The Parties hereby consent and agree to the exclusive jurisdiction of the state and federal courts located in Miami-Dade County, Florida for all suits, actions, or proceedings directly or indirectly arising out of or relating to any allegations relating to Juiced's intellectual property rights or the confidentiality provisions under this Agreement, and waive any and all objections to such courts, including but not limited to objections based on improper venue or inconvenient forum, and each Party hereby irrevocably submits to the exclusive jurisdiction of such courts in any such suits, actions, or proceedings. All other disputes between the Parties under this Agreement shall be exclusively resolved in binding, confidential arbitration pursuant to the rules of the American Arbitration Association. This agreement to arbitrate is governed by the Federal Arbitration Act, 9 U.S.C. §§ 1-16. The arbitrator shall have the sole and exclusive authority to determine whether a dispute is arbitrable. Any such arbitration shall take place exclusively in Miami-Dade County, Florida, or virtually, if agreed to by the Parties.

10.7 Notices.

All notices required under this Agreement (other than routine operational communications) must be in writing. Notices shall be effective upon: (i) actual delivery to the other Party, if delivered in person, or by facsimile, or by national overnight courier; (ii) five (5) business days after being mailed via U.S. postal service, postage prepaid; or (iii) actual delivery to the other Party by email, with a confirmation that the email has been both received and read.

10.8 Third‑Party Beneficiaries.

A person who is not a Party to this Agreement shall not be entitled to rely on, or enforce, any of its terms. There are no third-party beneficiaries to this Agreement.

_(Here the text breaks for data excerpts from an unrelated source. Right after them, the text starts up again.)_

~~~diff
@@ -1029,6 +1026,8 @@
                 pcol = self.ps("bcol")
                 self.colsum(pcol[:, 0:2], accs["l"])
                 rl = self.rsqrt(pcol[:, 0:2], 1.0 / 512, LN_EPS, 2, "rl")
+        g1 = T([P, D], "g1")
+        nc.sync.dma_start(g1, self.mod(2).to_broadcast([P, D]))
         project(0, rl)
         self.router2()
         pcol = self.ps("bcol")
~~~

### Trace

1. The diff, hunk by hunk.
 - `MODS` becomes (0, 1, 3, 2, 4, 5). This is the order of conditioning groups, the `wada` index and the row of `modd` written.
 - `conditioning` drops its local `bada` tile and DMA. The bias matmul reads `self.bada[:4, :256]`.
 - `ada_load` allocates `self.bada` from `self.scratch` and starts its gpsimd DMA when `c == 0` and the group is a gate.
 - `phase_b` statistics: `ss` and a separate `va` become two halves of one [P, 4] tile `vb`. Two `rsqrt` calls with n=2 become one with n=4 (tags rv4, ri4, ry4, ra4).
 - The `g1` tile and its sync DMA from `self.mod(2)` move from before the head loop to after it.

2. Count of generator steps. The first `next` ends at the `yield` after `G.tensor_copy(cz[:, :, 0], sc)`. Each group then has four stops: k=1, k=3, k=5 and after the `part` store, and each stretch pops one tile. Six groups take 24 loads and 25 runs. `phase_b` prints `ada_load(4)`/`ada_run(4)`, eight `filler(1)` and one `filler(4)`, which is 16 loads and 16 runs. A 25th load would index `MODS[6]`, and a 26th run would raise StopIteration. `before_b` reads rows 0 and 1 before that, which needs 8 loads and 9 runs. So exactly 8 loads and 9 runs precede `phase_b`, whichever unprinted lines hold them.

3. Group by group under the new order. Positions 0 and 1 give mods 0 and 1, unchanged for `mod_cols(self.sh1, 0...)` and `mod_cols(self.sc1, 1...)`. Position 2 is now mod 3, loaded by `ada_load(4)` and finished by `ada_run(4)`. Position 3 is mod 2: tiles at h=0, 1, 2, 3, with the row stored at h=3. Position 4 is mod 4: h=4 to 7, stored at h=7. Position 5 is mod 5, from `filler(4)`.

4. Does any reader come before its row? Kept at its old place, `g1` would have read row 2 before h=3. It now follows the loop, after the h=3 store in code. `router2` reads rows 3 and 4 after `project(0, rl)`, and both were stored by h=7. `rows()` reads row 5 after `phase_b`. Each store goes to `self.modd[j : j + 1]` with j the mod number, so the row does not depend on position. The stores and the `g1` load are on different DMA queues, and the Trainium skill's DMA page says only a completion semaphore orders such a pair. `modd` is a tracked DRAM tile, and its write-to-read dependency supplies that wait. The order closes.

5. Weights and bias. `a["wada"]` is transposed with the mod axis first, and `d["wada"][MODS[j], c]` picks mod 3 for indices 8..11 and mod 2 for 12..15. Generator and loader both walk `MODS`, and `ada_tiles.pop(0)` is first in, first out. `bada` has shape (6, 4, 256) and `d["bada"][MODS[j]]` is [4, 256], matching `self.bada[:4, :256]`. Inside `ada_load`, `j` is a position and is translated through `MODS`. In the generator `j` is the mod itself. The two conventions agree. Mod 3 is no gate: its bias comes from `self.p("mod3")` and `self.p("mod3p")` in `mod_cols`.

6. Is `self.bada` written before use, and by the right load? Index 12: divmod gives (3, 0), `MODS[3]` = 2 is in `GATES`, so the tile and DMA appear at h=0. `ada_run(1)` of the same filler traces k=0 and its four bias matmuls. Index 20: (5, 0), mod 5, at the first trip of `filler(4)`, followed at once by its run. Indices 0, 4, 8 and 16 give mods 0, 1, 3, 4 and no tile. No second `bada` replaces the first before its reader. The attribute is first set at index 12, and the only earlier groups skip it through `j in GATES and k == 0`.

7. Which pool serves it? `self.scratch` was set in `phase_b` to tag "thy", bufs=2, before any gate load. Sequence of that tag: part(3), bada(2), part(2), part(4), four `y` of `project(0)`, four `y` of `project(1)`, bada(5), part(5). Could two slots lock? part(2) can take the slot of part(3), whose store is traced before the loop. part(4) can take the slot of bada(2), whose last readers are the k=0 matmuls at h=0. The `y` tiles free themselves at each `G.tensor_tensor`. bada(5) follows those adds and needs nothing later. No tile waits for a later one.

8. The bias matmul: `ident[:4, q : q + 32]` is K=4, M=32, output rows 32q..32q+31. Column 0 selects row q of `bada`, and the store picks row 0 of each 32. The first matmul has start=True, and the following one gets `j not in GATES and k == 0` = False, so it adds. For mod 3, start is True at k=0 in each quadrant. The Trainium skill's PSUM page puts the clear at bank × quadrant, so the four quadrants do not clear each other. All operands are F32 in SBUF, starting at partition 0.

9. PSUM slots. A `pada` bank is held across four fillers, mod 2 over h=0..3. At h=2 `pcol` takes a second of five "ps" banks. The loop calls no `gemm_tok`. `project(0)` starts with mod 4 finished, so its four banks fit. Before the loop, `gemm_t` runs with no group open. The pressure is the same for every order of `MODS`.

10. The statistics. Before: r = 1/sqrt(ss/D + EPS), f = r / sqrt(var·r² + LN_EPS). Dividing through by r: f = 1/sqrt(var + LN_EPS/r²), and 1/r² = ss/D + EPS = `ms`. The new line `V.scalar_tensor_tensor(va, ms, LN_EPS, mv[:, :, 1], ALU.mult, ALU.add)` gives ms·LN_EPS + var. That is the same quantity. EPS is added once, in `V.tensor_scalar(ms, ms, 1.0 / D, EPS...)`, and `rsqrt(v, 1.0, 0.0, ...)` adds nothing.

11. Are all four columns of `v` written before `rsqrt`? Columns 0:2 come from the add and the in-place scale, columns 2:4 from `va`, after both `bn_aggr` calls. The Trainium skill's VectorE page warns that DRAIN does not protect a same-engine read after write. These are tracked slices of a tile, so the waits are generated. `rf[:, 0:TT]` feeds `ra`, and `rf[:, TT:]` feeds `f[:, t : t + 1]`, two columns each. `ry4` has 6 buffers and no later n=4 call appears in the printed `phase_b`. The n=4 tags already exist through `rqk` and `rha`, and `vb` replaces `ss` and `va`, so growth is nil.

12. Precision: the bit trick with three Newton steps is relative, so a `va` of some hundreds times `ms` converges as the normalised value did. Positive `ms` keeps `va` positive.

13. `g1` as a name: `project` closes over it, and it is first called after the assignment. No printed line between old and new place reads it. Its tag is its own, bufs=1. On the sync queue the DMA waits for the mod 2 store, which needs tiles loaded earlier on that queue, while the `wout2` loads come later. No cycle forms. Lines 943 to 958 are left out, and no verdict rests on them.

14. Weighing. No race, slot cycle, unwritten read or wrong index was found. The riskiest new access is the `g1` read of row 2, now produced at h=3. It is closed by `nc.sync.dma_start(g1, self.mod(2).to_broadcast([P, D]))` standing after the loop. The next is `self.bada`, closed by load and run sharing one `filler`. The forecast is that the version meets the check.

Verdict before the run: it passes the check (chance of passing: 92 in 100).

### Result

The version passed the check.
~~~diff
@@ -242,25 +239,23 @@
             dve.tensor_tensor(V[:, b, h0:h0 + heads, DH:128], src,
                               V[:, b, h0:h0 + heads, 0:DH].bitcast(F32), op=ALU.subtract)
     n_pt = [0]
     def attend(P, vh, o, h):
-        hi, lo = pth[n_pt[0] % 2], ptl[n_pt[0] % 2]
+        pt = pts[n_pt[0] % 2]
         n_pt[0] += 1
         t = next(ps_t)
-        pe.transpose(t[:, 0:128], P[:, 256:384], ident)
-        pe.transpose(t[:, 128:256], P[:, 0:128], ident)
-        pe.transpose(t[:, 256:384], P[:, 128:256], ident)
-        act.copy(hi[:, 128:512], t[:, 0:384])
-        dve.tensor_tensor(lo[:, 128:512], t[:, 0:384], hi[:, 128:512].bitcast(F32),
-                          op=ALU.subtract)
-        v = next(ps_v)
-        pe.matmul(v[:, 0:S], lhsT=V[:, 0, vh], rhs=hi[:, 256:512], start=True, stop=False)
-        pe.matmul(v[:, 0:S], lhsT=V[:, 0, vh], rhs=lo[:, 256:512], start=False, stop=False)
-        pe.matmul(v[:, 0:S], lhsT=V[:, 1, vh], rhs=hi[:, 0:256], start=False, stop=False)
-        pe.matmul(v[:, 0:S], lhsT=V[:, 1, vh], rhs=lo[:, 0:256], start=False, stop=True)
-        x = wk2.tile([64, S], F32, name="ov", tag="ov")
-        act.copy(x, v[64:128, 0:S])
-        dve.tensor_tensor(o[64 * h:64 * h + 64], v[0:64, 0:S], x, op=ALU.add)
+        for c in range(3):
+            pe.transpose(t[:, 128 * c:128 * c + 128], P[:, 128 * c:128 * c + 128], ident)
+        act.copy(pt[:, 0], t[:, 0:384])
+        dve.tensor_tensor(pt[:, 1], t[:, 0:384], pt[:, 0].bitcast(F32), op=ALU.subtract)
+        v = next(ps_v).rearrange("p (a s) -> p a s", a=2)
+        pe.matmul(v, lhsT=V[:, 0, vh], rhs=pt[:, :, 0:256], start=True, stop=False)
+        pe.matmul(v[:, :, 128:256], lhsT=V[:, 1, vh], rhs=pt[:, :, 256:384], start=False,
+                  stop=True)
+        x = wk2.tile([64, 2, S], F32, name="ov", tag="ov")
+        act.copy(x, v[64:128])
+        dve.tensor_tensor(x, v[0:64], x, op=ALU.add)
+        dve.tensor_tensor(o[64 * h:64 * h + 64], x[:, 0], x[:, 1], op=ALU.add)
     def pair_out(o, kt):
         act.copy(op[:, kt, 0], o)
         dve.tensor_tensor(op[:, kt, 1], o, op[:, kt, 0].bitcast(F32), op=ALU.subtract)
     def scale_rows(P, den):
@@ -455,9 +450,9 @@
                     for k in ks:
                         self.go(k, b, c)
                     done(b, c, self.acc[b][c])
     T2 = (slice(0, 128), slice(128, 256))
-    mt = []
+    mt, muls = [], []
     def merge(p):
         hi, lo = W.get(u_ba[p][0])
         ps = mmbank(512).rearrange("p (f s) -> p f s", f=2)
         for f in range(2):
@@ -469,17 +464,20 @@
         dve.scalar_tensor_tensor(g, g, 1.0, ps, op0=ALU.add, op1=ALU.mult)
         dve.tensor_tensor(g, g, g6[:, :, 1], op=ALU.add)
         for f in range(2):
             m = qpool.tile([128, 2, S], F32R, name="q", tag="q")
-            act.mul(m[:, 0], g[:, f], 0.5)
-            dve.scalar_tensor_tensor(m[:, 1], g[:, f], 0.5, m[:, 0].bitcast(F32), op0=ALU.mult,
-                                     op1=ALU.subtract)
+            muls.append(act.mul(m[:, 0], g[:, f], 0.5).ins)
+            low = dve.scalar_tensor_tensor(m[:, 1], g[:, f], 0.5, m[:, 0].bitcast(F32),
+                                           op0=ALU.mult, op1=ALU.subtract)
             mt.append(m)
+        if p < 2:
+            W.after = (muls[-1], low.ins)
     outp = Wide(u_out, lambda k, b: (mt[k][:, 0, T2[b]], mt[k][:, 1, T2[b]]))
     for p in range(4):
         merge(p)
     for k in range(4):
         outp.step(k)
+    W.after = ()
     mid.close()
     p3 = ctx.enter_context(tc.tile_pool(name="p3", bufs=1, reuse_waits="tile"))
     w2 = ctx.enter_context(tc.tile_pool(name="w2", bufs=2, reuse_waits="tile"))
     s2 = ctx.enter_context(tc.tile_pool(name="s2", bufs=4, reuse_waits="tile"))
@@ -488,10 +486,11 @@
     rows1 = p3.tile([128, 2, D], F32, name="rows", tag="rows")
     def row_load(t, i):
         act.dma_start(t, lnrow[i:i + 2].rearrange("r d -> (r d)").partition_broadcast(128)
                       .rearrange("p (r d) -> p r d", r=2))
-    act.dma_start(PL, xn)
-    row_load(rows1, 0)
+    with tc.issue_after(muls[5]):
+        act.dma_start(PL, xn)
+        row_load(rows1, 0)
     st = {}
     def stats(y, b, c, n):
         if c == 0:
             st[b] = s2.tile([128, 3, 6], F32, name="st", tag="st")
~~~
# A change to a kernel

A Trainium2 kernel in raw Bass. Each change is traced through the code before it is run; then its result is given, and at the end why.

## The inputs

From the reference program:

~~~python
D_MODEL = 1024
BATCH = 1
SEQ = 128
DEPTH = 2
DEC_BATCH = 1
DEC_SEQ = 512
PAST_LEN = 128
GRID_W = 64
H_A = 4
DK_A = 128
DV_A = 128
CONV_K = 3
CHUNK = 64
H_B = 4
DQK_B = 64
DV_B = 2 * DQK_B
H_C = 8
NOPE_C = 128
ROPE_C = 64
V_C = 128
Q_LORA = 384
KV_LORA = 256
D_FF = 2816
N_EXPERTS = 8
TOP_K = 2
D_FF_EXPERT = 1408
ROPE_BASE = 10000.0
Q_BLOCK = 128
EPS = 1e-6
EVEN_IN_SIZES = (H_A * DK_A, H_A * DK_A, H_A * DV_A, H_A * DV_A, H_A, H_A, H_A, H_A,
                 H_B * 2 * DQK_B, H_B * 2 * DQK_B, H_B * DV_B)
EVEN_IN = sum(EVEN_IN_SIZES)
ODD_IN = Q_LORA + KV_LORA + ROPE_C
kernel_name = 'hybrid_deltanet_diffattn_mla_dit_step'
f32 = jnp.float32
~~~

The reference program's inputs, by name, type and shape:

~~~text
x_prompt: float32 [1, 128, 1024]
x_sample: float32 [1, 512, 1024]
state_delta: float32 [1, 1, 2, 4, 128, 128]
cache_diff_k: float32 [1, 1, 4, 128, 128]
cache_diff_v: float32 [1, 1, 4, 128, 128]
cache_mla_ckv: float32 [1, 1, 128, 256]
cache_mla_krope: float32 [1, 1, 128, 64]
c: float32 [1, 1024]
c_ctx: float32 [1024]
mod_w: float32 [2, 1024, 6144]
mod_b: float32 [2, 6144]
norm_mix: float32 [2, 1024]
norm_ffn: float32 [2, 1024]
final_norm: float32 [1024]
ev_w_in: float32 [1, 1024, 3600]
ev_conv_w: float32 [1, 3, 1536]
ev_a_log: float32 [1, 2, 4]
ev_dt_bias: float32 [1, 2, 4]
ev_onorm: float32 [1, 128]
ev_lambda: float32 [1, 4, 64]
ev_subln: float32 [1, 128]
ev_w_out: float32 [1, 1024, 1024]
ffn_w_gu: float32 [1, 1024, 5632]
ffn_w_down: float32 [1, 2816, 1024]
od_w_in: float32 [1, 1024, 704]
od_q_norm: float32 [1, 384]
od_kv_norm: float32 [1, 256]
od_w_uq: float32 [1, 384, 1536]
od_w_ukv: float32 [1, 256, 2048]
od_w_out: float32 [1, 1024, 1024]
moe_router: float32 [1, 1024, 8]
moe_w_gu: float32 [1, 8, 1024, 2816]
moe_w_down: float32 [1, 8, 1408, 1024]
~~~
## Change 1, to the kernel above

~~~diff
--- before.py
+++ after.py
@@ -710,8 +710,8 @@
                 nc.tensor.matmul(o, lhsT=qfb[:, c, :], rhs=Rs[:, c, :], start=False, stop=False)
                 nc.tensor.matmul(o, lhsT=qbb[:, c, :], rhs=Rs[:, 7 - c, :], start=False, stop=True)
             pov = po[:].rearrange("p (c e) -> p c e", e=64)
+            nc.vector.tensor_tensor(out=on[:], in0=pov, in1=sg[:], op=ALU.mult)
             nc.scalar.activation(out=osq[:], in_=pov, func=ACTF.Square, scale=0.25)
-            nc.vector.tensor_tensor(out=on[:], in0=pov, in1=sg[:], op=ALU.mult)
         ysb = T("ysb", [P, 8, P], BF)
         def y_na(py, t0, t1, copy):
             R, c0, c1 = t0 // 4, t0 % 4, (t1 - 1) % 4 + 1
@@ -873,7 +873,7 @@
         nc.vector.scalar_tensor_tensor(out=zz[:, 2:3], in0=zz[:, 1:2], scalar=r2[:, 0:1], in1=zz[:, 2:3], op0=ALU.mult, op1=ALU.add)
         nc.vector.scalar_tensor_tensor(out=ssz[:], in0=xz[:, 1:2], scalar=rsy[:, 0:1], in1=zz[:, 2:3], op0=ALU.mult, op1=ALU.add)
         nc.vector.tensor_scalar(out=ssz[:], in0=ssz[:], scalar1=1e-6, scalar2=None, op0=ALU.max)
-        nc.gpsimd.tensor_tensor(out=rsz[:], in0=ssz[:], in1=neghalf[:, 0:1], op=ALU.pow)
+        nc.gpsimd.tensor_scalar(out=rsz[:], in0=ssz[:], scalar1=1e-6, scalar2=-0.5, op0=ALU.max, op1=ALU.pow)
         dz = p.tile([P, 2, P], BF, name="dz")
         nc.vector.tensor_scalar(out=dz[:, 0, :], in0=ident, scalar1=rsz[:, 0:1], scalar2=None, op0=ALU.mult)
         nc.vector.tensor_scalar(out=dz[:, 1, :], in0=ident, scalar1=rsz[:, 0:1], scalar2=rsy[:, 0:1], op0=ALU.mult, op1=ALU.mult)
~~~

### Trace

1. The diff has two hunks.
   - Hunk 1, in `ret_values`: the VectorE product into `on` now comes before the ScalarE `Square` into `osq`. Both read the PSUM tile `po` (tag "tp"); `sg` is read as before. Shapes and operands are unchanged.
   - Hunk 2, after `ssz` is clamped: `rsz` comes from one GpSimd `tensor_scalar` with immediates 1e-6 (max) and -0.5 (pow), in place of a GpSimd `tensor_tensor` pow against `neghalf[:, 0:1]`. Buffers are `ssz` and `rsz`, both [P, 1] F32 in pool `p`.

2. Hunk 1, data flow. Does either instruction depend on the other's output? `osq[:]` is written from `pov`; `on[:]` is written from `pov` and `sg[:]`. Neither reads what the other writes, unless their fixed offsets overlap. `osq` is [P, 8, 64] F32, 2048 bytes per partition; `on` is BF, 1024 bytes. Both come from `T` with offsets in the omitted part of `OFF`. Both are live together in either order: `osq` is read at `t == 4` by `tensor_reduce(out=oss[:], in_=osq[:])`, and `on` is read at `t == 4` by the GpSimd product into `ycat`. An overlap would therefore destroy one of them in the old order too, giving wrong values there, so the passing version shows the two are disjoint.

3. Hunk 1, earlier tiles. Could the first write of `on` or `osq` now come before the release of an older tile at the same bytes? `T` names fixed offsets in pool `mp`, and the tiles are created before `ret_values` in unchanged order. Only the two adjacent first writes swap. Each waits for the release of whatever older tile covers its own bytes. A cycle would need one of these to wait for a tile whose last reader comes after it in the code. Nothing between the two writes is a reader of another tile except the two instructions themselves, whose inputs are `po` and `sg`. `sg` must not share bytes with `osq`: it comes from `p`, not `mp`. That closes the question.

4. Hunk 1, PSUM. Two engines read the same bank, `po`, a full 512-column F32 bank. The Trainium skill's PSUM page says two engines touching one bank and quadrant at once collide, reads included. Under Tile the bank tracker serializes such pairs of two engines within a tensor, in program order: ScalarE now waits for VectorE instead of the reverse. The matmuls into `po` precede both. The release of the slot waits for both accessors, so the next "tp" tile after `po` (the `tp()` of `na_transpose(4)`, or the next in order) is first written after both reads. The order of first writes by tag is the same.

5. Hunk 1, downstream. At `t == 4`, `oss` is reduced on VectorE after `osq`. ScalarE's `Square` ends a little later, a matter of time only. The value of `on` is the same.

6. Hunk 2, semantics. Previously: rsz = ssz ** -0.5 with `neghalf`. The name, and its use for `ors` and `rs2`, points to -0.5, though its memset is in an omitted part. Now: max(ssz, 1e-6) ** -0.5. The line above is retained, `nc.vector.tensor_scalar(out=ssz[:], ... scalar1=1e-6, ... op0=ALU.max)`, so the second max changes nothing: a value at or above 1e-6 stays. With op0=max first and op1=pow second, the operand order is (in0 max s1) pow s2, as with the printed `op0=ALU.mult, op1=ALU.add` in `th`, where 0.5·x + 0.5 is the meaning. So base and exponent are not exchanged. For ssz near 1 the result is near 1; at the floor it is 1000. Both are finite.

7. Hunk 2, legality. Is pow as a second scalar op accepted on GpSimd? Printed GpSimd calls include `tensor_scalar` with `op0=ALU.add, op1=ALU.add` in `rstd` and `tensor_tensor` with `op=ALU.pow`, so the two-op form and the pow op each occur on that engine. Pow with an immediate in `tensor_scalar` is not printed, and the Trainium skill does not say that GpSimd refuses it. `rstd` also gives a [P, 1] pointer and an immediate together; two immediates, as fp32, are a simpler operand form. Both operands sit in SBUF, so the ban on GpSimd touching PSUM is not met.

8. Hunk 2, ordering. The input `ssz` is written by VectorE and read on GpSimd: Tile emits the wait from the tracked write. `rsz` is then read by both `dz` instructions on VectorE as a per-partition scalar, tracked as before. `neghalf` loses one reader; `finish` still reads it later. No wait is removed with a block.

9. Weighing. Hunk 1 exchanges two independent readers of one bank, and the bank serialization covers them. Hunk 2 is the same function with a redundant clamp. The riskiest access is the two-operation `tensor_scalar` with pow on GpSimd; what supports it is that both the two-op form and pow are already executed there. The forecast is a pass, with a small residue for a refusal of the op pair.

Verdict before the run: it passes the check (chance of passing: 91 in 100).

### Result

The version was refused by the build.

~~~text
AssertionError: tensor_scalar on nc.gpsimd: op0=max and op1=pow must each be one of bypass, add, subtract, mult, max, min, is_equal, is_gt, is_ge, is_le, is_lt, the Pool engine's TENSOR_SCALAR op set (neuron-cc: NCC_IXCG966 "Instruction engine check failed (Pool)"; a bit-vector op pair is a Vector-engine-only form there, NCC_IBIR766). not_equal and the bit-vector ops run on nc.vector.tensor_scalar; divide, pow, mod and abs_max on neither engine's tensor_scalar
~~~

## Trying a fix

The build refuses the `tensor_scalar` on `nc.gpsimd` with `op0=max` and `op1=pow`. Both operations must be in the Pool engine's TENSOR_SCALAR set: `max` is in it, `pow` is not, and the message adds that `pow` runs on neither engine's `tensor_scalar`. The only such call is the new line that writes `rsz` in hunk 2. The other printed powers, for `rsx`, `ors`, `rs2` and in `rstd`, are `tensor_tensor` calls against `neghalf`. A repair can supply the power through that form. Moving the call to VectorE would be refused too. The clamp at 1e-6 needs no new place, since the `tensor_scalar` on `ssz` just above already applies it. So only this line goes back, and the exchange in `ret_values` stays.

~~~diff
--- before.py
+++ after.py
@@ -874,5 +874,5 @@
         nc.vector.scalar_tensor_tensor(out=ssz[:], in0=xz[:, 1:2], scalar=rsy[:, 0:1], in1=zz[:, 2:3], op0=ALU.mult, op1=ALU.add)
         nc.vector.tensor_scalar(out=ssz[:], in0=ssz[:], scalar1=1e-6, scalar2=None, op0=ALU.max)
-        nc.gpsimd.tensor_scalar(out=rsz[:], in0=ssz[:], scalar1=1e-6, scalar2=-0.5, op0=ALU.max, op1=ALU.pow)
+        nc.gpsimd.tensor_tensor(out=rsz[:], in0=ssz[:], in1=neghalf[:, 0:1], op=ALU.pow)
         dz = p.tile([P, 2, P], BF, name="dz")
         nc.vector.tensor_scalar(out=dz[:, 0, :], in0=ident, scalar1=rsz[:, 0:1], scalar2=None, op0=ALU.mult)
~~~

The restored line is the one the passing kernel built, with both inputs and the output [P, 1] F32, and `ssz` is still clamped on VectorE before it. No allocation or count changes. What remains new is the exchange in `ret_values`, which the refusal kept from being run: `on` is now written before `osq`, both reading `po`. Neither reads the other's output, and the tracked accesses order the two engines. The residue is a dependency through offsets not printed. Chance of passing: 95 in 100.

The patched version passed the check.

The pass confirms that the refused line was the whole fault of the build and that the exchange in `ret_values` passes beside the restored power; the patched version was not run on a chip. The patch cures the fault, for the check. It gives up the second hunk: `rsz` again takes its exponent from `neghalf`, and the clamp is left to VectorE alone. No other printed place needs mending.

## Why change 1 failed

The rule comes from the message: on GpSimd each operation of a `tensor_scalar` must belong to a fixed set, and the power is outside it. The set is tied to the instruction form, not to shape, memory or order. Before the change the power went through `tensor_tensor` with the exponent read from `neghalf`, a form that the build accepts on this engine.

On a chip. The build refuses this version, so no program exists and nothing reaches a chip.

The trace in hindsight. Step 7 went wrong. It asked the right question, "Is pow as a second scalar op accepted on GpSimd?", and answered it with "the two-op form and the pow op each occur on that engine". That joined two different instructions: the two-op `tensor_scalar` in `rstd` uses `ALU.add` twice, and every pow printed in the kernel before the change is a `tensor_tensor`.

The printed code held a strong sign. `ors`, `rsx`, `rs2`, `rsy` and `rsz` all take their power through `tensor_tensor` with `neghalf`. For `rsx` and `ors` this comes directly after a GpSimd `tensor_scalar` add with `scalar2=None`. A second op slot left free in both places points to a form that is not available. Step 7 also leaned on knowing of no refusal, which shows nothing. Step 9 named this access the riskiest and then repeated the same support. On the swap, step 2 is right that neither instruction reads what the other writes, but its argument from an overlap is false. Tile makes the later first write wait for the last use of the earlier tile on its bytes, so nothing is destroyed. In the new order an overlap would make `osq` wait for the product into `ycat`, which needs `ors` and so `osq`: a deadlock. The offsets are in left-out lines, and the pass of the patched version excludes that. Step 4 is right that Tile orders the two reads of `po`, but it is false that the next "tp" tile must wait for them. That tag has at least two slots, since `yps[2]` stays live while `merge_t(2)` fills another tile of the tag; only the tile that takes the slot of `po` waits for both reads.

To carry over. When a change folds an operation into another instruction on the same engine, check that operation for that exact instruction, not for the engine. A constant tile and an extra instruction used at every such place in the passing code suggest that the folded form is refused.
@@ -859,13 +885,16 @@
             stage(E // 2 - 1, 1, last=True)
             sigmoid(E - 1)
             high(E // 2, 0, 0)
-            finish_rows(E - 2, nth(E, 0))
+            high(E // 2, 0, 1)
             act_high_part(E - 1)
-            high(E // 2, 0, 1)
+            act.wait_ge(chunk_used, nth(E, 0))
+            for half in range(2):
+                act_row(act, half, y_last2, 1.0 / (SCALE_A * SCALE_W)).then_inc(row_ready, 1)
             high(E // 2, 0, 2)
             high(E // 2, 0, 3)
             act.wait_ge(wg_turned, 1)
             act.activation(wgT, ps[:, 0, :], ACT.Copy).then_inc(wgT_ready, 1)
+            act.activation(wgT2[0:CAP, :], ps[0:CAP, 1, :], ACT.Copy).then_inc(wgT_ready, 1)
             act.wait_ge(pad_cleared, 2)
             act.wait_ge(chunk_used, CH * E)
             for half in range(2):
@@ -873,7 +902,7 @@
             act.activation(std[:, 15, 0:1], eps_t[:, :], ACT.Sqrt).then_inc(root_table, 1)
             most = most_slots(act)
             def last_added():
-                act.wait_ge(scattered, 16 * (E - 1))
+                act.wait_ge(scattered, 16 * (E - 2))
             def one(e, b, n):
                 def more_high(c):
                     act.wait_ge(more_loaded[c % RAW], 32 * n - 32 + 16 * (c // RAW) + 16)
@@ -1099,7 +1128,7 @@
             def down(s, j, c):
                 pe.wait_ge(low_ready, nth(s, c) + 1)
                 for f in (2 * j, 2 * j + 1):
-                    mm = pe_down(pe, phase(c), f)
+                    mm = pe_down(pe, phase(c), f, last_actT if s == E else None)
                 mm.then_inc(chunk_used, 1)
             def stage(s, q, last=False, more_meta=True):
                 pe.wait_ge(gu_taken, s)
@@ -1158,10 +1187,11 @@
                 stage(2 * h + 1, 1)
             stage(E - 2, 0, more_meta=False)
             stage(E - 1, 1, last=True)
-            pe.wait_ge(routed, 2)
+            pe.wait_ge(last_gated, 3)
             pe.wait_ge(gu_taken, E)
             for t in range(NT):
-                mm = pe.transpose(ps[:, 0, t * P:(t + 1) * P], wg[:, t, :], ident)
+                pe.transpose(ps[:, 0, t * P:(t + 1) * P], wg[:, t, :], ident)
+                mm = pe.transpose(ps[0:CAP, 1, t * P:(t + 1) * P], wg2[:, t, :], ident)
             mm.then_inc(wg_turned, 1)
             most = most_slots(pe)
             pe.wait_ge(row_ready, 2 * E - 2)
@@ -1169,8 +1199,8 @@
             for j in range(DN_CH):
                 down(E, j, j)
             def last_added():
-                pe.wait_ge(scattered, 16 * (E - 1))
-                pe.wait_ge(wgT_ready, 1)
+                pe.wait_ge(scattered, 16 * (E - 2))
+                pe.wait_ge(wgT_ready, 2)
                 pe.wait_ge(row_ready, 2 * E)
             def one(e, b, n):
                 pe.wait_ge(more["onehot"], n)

10.9 Independent Contractors.

The Parties are independent contractors. Neither Party shall be deemed to be an employee, agent, partner, joint venturer, or legal representative of the other for any purpose, and neither shall have any right, power, or authority to create any obligation or responsibility on behalf of the other.

10.10 Export.

Customer agrees not to export, re‑export, or transfer, directly or indirectly, any U.S. technical data acquired from Juiced, or any products utilizing such data, in violation of the United States export laws or regulations.

10.11 Severability.

If any provision of this Agreement is found invalid or unenforceable by a court of competent jurisdiction, that provision shall be amended to achieve as nearly as possible the same economic effect as the original provision, and the remainder of this Agreement shall remain in full force and effect. Any provision of this Agreement which is unenforceable in any jurisdiction shall be ineffective only as to that jurisdiction, and only to the extent of such unenforceability, without invalidating the remaining provisions hereof.

10.12 Force Majeure.

Except for Customer's obligations to pay any sums due hereunder, neither Party shall be deemed to be in breach of this Agreement for any failure or delay in performance to the extent caused by reasons beyond its reasonable control, including, but not limited to, acts of God, earthquakes, strikes, lockouts or other labor disputes, shortages of materials or resources, invasions, riots, closing of public highways, civil unrest, war, acts of terrorism, mass disease, epidemic or pandemic (e.g., COVID‑19), public health requirements, government‑imposed quarantines, or other governmental interventions.

10.13 Entire Agreement.

This Agreement, together with all other agreements which are incorporated herein and made a part hereof by this reference, contains the entire understanding of the Parties with respect to the subject matter hereof and supersedes all prior agreements and commitments with respect thereto. There are no other oral or written understandings, terms, or conditions, and neither Party has relied upon any representation, express or implied, not contained in this Agreement. Except as otherwise set forth herein, no modification of or amendment to this Agreement, or any waiver of any rights under this Agreement, will be effective unless in writing and signed by authorized signatories of Customer and Juiced.

Amendments.

Juiced reserves the right to amend this Agreement at any time upon notice to Customer.